Lorsque l'activité nécessite d'accorder des délais de règlement aux clients, l'argent dû par les clients, après livraison, constitue une "créance client". Mais les fournisseurs pourront accorder, eux-aussi, des délais permettant de ne pas payer immédiatement leurs factures. C'est le "crédit fournisseur".
Il existe donc une "masse d'argent" à mobiliser, nécessaire au fonctionnement de l'entreprise, au même titre qu'il est nécessaire d'en mobiliser pour payer les locaux, machines, équipements, etc., qui correspond à la différence entre les besoins de financement du cycle de production (stocks + créances clients) et les ressources apportées par le crédit fournisseur.
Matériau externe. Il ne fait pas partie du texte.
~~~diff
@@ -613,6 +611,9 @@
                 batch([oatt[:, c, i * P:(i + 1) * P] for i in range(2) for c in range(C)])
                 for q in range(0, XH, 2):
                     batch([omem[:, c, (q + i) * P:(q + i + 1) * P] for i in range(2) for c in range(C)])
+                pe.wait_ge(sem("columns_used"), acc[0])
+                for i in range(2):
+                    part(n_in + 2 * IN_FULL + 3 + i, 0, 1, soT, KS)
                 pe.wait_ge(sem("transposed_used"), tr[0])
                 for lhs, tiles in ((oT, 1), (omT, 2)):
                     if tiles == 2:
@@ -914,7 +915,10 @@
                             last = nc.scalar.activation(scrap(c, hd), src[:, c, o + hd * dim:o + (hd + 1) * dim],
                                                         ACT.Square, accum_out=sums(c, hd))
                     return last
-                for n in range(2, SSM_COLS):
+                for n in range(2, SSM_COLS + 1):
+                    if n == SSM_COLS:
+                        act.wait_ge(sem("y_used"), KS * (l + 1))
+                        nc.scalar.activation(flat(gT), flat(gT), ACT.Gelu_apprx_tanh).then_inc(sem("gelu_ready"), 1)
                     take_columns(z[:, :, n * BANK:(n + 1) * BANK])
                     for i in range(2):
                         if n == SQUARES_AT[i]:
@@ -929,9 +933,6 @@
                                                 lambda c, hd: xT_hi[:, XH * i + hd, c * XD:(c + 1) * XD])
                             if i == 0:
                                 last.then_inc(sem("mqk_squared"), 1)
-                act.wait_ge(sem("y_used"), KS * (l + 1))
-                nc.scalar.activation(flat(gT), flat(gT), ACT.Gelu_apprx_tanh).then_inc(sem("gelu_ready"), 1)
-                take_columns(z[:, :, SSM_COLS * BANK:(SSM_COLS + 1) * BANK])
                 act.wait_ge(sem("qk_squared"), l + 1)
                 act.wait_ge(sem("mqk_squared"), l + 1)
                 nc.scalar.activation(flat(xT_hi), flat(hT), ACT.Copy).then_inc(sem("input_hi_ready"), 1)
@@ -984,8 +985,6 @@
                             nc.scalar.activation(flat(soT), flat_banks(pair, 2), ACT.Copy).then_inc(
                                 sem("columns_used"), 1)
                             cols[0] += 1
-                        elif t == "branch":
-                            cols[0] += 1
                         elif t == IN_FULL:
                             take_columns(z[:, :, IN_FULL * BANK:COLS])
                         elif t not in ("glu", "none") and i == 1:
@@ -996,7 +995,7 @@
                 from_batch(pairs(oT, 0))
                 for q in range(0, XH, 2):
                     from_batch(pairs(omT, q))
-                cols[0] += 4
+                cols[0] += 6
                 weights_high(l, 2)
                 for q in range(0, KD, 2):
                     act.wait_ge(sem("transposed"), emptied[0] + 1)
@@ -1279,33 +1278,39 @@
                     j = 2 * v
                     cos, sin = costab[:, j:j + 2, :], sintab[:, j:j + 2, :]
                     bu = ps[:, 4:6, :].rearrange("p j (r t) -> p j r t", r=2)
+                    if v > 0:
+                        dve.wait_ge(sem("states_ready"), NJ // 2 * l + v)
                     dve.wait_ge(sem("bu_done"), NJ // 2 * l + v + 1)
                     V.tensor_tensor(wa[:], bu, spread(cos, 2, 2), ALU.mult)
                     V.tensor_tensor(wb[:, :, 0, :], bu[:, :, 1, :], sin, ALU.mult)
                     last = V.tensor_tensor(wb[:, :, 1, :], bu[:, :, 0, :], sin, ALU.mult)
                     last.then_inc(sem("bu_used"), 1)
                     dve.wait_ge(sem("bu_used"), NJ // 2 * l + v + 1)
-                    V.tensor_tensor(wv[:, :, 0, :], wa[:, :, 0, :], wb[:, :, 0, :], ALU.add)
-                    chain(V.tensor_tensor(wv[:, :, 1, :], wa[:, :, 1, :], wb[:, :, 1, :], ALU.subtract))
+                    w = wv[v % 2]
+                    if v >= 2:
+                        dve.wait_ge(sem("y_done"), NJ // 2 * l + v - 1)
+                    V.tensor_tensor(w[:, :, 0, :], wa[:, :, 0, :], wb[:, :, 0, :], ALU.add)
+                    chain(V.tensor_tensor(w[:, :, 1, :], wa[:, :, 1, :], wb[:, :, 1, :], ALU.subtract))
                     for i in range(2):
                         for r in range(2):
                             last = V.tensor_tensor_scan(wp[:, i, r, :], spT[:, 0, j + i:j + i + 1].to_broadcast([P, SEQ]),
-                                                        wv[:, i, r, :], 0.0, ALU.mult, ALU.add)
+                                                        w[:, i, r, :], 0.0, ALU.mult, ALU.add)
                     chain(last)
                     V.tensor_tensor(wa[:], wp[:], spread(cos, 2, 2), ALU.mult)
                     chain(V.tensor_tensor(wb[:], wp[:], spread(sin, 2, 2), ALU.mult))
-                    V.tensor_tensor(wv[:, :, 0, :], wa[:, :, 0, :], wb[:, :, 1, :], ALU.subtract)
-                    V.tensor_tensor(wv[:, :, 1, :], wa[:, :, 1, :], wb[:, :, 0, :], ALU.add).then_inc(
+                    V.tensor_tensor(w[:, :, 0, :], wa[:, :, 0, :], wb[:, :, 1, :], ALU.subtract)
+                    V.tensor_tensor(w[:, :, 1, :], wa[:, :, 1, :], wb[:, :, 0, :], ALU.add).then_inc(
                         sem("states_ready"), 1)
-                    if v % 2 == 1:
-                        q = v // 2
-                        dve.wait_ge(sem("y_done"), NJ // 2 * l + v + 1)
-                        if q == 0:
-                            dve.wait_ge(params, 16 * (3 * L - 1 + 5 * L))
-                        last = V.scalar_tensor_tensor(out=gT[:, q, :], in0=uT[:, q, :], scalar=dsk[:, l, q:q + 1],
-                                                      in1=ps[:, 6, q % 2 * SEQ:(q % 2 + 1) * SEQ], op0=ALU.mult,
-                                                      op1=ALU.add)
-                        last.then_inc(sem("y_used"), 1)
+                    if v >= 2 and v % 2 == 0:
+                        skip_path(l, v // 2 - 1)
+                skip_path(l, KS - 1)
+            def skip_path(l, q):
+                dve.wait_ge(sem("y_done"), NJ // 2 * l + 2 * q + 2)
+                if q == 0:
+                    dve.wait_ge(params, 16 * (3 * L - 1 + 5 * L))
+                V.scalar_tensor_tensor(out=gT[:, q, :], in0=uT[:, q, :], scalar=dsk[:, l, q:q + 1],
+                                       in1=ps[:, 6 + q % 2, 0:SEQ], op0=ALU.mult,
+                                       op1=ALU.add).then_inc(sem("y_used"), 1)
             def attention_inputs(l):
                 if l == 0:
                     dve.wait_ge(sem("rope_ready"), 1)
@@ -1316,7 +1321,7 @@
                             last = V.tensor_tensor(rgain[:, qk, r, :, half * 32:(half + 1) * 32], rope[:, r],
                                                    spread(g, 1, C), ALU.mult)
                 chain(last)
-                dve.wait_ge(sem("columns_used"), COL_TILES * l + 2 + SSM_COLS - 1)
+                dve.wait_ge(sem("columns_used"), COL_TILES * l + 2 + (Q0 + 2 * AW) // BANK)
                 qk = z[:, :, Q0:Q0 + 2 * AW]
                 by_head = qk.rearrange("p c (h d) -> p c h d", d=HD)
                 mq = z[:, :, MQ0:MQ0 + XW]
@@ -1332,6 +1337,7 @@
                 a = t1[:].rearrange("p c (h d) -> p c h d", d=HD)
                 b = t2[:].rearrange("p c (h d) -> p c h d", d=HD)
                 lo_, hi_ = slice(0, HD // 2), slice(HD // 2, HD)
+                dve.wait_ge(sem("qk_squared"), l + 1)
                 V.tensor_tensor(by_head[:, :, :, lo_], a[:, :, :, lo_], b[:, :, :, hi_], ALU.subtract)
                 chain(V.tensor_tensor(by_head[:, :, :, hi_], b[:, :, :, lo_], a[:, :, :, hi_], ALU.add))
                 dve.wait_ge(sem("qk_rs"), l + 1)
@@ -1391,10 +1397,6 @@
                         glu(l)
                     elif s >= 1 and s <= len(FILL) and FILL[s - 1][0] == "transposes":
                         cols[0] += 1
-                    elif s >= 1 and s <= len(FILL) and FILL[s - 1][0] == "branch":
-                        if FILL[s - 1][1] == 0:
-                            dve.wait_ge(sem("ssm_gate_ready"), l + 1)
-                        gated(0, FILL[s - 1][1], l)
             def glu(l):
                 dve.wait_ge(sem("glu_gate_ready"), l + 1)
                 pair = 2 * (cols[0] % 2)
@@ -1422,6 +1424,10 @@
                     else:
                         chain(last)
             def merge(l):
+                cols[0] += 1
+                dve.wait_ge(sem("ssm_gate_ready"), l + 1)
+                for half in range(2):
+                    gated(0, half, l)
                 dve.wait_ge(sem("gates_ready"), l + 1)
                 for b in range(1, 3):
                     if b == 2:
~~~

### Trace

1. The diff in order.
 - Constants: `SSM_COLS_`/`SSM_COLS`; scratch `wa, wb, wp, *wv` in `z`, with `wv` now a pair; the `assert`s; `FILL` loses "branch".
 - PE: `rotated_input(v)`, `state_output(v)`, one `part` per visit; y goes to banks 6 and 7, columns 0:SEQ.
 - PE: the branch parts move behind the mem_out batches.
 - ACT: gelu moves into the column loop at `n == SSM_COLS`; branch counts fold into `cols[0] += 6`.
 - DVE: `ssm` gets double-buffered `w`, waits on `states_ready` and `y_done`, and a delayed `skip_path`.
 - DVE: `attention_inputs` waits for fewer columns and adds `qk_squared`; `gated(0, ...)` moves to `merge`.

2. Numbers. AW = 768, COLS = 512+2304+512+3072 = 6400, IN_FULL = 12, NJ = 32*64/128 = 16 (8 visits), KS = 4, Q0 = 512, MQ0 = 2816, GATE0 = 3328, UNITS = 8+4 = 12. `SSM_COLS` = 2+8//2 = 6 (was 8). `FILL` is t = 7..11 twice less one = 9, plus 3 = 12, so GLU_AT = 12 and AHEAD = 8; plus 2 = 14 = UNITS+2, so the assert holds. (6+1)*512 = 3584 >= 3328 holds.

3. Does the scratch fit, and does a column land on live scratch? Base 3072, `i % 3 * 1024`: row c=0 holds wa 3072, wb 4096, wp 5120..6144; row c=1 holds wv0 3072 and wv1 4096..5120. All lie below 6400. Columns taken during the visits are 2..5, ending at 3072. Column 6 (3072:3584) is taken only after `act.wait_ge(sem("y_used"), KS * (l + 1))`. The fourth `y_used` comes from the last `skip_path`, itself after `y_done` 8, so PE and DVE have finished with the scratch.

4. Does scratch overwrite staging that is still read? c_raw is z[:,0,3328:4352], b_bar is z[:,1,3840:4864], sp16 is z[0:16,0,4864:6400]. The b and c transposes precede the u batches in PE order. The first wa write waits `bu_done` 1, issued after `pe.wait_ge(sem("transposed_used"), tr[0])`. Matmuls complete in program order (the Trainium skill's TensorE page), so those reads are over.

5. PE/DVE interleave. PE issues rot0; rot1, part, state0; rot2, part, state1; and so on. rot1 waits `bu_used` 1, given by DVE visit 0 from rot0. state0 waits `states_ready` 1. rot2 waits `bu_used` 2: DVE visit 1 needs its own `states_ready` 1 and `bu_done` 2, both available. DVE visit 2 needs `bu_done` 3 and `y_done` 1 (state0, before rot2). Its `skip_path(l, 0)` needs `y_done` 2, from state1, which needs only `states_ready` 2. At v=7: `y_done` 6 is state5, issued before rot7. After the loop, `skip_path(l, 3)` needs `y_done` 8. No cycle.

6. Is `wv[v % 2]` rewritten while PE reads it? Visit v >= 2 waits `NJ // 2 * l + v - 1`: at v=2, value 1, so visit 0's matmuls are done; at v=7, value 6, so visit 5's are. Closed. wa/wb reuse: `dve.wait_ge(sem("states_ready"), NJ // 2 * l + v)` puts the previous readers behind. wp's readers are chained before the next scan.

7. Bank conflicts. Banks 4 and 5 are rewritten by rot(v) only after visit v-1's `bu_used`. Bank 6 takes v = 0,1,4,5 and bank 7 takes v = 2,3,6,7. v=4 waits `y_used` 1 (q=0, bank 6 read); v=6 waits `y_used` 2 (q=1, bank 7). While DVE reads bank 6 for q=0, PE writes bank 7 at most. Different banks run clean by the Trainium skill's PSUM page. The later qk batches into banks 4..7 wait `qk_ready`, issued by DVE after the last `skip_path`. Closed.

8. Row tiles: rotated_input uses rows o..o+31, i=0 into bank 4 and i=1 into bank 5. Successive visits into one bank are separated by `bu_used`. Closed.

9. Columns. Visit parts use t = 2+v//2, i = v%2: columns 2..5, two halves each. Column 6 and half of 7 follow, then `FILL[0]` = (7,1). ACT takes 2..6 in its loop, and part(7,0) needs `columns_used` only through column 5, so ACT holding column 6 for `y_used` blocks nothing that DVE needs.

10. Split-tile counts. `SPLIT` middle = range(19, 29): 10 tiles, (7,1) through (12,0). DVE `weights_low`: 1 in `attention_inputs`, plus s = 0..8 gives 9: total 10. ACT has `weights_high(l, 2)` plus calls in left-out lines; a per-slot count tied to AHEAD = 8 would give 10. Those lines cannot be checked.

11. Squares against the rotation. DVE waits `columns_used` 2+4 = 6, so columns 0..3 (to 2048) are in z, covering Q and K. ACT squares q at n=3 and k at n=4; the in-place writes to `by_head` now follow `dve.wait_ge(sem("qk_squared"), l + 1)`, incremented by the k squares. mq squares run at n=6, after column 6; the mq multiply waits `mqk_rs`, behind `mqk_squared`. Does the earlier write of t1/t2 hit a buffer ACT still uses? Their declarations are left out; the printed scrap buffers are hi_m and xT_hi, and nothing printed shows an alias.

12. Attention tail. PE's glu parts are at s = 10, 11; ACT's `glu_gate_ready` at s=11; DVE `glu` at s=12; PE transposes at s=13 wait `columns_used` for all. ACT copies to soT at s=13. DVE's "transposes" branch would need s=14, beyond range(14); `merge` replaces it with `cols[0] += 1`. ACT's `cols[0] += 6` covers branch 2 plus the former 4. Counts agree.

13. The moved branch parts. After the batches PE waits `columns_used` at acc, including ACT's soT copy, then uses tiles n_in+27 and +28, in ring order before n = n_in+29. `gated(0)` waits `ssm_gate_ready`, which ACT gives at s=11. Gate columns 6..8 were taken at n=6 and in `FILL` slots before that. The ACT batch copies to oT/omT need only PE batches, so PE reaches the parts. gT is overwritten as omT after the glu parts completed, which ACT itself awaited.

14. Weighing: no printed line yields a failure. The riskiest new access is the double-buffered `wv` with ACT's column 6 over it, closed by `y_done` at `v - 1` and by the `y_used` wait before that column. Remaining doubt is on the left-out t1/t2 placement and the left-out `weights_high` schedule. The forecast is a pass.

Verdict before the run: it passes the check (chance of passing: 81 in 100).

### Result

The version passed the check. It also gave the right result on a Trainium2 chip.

Cette masse d'argent immobilisée dans l'entreprise est appelée "Besoin en fonds de roulement" (BFR).
La croissance de l'entreprise entraînant une augmentation de volume de ce BFR, cela explique les difficultés de trésorerie qu'elles peuvent rencontrer si leur propre rentabilité ne permet pas de faire face au surcroit de financement nécessaire. Il est donc très important de surveiller son évolution avec précision. En le traduisant en nombre de jours de chiffre d'affaires, il est facile d'anticiper des problèmes de trésorerie au cas où le chiffre d'affaires de l'entreprise augmenterait brutalement.
Au départ (création de l'entreprise) il est nécessaire de prévoir les ressources nécessaire pour couvrir ce BFR qui devra être considéré comme un investissement. Dans la très grande majorité des cas, ce besoin sera à couvrir par des capitaux permanents (fonds propres, subventions, dettes à long et moyen terme), au même titre que les autres investissements. Au fur et à mesure que l'entreprise se déploiera et que les banques prendront confiance dans sa pérennité, elles accepteront de financer partiellement ce besoin, notamment en cas de forte saisonnalité ou de cycle d'exploitation très long, par des crédits à court terme adaptés.